Considerados esses elementos, passou-se à tarefa de compor um “listão” com o que se julgou fundamental para o aluno concluinte do 1º grau. O documento ressalta que a busca de definir o que seria essencial na Educação Matemática, no nível da Escola Fundamental, não teve

a conotação de mera exclusão de alguns conteúdos mais sofisticados, mas pretendeu uma programação da melhor qualidade.

Enfatiza que essa programação deve ser entendida como um mero referencial, como contribuição da área de Matemática, em termos de embasamento conceitual, desenvolvimento de habilidades e construção e apropriação de estratégias, para a ampliação do universo cultural do aluno e de sua capacidade de interpretação e transformação da realidade. Ressalta, ainda, que essa contribuição não tem características de pré-requisitos, mas, indica possibilidades para a participação da Matemática no desenvolvimento dos grandes eixos temáticos, construídos pelos professores, a partir do perfil e das demandas dos alunos e, naturalmente, pela ideologia que rege a prática pedagógica para o ensino de Suplência de Betim, esses sim, identificados com a Proposta Curricular da Suplência de Betim.

Reorganizada pela assessora da área a partir da escolha feita junto com os professores de Matemática de Betim, a lista contempla os conteúdos cuja contribuição para o desenvolvimento do projeto político pedagógico da Suplência de Betim pareceu mais relevante. A intenção é atender à demanda dos professores por um referencial mínimo que oriente seu trabalho Não há sugestão de seqüenciamento e nem de distribuição por séries. Tais questões ou outras que surgirem deverão passar pela análise das demandas que emergirem na prática pedagógica.

Nas reflexões finais, o documento pondera que ainda falta investir muito nas peculiaridades da Educação Matemática de Jovens e Adultos, até porque são poucas as referências de trabalhos dessa natureza e nesse nível de escolaridade nas quais se possa fundamentar ou com as quais se possa confrontar.

A definição de uma programação referencial em termos de conteúdos e habilidades a desenvolver revela o quanto ainda é o conteúdo a referência para os professores num trabalho de Educação, particularmente de Educação Matemática. No entanto, é preciso avançar na reflexão por uma via, e não há nenhum pecado em fazê-la avançar pela discussão dos conteúdos, desde que os sujeitos envolvidos estejam honestamente interessados em fazê-la avançar e sinceramente dispostos a rever suas práticas e transformá-las.

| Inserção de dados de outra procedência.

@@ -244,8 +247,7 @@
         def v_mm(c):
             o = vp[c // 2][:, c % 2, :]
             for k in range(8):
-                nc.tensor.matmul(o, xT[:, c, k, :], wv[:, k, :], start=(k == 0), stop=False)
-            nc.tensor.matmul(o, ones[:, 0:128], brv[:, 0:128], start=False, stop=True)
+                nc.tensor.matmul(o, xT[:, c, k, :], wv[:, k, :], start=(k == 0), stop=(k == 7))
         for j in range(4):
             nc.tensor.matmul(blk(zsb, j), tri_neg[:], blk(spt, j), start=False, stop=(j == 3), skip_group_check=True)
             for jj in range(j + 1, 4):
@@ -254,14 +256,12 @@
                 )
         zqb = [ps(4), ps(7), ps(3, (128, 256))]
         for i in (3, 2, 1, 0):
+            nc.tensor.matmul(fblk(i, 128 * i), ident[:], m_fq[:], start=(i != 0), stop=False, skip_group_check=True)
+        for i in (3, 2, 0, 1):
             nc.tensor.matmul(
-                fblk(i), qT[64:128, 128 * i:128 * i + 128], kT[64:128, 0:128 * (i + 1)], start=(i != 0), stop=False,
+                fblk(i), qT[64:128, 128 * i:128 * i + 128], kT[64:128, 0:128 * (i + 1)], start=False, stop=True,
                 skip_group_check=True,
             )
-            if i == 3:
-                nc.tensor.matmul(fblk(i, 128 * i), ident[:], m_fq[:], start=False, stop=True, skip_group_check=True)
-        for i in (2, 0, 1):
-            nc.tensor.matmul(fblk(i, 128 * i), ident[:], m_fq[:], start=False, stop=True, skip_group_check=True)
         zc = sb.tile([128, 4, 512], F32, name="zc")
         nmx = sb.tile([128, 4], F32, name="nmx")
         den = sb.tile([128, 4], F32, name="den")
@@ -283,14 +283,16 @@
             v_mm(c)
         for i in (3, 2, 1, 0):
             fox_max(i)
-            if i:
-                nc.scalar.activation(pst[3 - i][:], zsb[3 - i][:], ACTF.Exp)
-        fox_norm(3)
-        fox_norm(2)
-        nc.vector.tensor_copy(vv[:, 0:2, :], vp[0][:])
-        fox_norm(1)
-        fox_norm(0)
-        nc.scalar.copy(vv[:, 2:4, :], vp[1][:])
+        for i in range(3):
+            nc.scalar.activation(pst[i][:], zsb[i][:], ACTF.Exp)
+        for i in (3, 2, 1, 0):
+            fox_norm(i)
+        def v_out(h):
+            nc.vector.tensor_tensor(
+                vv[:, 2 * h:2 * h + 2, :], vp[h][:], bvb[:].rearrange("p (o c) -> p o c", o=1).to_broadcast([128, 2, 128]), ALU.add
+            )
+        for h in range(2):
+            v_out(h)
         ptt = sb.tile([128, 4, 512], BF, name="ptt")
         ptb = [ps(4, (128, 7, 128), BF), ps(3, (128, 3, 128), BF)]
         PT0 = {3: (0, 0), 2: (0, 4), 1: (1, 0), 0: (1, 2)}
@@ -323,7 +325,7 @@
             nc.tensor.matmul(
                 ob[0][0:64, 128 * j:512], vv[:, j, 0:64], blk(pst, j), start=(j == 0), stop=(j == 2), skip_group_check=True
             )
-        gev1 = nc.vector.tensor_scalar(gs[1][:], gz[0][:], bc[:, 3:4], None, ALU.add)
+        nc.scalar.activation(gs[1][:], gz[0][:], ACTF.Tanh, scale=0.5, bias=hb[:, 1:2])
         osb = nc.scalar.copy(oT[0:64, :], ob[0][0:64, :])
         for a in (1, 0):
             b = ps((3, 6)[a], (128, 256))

Os elaboradores explicitam:

Ficou, entretanto, clara a fragilidade do nosso conhecimento e a superficialidade da nossa reflexão sobre a Matemática elementar. Todos sabemos, por certo, operar com aqueles elementos que compõem o programa de Matemática, mas nos sentimos pouco à vontade para interpretá-los, falar de sua intencionalidade, sua utilidade e sua conexão com outros saberes. Isso nos reportou à questão das deficiências na formação do professor de Matemática, especialmente na falta de oportunidades para retomar os conceitos e procedimentos que serão objeto do ensino nos cursos Fundamental e Médio, deitando sobre eles um olhar que nos permita enxergá-los como componentes de um corpo de conhecimento, mas com toda uma história de inserções e descolamentos da realidade. Isso aponta ainda para a necessidade de um processo contínuo de formação de professores em serviço, em que, a partir dos dados e demandas da prática pedagógica, possamos nos aprofundar num conhecimento um pouco mais global e substancial dos conteúdos matemáticos, do ensino da Matemática e da contribuição deles na Educação de Jovens e Adultos (BETIM, 1996, p.71).